Caitlin ve Caleb oturdu ve doktor da elindeki dosyasıyla masasının arkasına geçerek yerine oturdu. Gözlüğünü burnunun ucuna yerleştirdi, masasının üzerindeki bazı notlara baktı, ardından gözlüğünü çıkardı, dosyayı kapattı ve masanın kenarına itti. Ellerini karnının üzerinde kavuşturdu ve Caitlin ve Caleb’i incelerken sandalyesinde biraz geriye yaslandı. Caitlin onun varlığında huzur buldu ve işinde iyi olduğunu sezinledi. Aynı zamanda Scarlet’e oldukça nazik davranması da hoşuna gitmişti.

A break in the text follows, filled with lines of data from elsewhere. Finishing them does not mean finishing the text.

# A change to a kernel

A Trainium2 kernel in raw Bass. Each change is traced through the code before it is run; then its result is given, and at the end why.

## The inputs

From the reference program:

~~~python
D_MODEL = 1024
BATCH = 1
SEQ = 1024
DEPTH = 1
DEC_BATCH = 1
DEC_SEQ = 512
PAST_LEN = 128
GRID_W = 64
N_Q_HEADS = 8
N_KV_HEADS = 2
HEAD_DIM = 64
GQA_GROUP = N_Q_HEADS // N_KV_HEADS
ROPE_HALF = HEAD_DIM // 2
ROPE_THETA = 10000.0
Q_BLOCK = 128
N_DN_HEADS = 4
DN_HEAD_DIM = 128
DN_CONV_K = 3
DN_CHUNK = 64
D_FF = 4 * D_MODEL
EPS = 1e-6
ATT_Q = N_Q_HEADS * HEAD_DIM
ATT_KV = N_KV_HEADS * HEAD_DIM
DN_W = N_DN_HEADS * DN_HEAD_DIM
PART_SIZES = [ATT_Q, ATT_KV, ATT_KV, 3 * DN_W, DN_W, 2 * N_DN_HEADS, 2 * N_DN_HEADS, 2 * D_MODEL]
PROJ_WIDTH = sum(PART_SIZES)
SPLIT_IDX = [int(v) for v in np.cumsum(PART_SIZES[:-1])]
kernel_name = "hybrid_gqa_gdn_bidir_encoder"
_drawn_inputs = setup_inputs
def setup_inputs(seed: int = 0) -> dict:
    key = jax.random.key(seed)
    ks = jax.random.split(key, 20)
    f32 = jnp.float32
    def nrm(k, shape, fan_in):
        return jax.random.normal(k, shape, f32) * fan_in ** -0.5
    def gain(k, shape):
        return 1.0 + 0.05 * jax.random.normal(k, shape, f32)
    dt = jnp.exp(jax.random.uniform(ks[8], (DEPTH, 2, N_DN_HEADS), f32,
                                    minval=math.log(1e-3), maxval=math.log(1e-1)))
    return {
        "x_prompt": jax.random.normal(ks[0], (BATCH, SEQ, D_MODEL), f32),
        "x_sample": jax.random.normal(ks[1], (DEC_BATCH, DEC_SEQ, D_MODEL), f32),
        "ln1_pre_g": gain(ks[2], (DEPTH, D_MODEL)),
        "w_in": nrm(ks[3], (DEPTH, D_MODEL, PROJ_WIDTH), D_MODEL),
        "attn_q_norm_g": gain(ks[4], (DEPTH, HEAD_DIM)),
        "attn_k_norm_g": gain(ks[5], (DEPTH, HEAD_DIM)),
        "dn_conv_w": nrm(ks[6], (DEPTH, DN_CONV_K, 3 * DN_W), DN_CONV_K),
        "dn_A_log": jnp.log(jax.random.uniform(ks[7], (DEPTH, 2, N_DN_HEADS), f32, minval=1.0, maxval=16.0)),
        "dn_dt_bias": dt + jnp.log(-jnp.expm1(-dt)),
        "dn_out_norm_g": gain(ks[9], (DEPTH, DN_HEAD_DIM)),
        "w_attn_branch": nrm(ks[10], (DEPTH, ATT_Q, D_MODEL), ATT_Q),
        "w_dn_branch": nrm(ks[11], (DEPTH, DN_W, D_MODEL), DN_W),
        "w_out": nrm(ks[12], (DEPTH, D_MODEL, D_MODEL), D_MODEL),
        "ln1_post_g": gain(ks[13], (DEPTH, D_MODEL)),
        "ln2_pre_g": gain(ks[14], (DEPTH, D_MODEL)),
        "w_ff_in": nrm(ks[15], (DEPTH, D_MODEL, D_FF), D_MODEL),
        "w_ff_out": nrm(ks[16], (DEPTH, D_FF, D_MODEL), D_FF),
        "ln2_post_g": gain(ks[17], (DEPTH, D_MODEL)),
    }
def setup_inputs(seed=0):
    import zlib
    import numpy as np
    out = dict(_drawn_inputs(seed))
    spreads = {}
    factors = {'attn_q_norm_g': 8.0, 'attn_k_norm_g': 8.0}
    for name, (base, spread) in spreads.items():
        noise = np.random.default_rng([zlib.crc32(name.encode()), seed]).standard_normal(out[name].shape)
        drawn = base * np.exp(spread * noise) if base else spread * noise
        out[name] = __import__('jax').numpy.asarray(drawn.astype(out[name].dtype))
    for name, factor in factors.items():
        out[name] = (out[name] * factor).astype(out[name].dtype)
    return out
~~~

Doktor “Kızınız iyi,” diye söze başladı. “Kesinlikle normal. Hayati değerleri normal ve zaten buraya geldiğinden de durumu aynıydı. Herhangi bir kriz, nöbet ya da epileptik rahatsızlık geçirmiş olduğuna dair bir işaret göstermiyor. Aynı zamanda herhangi bir nörolojik sorunu olduğuna dair bir belirti de yok. Onu çıplak bulduğunuz gerçeğini göz önüne alarak ayrıca cinsel açıdan herhangi bir sorun olup olmadığını anlamak için de muayene ettik- ve hiçbir şey bulunmadı. Ayrıca onun üzerinde bir yığın kan testi yaptık ve tamamı negatif çıktı. İçinizi ferah tutabilirsiniz: kızınızın kesinlikle hiçbir sorunu yok.”
Caleb büyük bir rahatlamayla içini çekti.
“Teşekkür ederiz doktor,” dedi. “Bunları duymanın bizim için ne anlama geldiğini bilemezsiniz.”
Ama Caitlin için için hala titriyordu. O Caleb gibi rahatlayamamıştı. Eğer doktor ona Scarlet’in aslında sağlık açısından kötü bir durumunun olduğunu söylemiş olsaydı, mantığa aykırı olsa da kendini yine de daha iyi hissedecek ve rahatlayacaktı: en azından o zaman Scarlet’in neyi olduğunu tam olarak bilecek ve vampirlikle ilgili bütün düşünceleri zihninden uzaklaştırabilecekti.